Truly amazing. You can now ditch Docker Compose! This is truly a single service web application. The LangChain modules and your database now all are just functions and files living in your repository.

Concerned about the use of SQLite in a production web application? I wrote recently about how SQLite, once considered just a plaything in the world of web apps, can become production-ready through some tweaks in its configuration. In fact Ruby on Rails 8 recently made these adaptations default and is now pushing SQLite as a default database for new applications. Of course as the app scales, you will likely need to migrate to Postgres or some other database, but remember the mantra I mentioned in the beginning: only introduce complexity when absolutely necessary. Don’t assume your app is going to blow up with millions of concurrent writes when you are just trying to get your first few users.

Summary

In this article, we started with the traditional stacks for building a web application with AI integration. We saw the amount of complexity involved, and decided to simplify piece by piece until we ended up with the Platonic ideal of simple apps.

But don’t let the simplicity fool you; the app is still a beast.

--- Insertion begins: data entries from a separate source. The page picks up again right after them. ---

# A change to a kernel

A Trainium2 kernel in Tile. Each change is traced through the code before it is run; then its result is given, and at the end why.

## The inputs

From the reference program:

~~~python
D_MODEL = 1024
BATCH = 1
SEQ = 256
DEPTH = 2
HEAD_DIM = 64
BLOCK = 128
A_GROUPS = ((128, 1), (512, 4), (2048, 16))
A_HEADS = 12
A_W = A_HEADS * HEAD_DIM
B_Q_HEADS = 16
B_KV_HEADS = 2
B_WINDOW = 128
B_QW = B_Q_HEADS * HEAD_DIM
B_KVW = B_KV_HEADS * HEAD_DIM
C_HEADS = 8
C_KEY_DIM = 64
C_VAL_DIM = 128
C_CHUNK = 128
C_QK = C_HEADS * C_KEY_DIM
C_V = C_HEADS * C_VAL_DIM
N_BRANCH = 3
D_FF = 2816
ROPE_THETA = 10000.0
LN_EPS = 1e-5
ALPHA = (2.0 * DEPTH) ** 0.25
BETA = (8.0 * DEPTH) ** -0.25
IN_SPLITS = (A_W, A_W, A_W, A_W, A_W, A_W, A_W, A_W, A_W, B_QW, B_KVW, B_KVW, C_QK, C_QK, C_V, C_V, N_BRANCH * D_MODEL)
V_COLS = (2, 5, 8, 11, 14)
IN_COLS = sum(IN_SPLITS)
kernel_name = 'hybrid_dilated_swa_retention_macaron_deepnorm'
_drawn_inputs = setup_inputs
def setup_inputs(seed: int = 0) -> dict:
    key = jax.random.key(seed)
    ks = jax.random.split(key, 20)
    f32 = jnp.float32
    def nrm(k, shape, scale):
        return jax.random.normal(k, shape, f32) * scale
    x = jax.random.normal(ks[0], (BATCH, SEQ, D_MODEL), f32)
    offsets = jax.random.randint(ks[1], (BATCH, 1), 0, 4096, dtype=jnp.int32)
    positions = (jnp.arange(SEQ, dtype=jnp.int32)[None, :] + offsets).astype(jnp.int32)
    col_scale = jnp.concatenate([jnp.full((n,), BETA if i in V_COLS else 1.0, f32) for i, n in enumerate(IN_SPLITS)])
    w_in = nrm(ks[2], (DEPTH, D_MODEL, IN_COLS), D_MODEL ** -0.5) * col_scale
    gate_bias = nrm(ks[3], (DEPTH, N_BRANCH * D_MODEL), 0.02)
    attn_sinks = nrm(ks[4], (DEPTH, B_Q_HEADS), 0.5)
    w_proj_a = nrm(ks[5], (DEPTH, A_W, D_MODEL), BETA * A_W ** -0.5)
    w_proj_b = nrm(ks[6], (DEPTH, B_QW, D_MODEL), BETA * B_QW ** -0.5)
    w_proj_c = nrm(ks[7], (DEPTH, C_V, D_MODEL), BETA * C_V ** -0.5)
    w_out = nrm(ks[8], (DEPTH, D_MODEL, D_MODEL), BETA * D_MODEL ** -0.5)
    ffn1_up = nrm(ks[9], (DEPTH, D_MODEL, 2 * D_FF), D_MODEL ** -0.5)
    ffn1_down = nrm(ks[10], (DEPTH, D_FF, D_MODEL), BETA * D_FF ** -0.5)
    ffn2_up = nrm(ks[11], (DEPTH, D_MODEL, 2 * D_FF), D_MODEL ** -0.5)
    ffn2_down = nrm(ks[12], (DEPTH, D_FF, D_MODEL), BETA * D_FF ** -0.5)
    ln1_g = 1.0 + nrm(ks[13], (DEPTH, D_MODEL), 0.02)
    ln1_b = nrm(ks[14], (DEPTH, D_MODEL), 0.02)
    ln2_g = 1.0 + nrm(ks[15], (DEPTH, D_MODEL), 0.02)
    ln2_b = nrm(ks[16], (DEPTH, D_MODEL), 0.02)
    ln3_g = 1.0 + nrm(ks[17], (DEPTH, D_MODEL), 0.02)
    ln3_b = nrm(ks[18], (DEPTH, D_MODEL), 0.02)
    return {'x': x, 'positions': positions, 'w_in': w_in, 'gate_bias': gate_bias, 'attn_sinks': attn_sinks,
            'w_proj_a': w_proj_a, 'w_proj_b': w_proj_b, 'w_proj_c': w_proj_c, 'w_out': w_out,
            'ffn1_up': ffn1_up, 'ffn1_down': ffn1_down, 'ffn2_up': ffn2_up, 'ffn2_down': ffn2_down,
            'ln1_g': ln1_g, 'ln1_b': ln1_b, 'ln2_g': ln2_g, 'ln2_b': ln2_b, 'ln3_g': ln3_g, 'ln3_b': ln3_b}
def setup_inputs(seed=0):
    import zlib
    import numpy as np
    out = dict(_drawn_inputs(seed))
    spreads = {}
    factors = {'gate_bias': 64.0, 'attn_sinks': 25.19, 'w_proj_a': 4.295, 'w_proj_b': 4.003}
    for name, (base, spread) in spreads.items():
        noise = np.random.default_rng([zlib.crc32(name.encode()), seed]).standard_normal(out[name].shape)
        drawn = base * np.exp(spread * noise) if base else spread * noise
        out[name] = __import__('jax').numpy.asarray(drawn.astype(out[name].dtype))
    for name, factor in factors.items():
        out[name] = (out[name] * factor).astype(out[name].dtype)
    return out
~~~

In fact, because of the simplicity, it can run much faster than the traditional app. If you are noticing that the app is starting to slow down, I would try sizing up the server before considering migrating to a new database or breaking up the monolith.

With such a lean application, you can truly move fast. Local development is a dream, and adding new capabilities can be done at lightning speed. You can still get backups of your SQLite database using something like Litestream. Once your app is showing real signs of strain, then move up the levels of complexity. But I advise against starting a new application at level 1.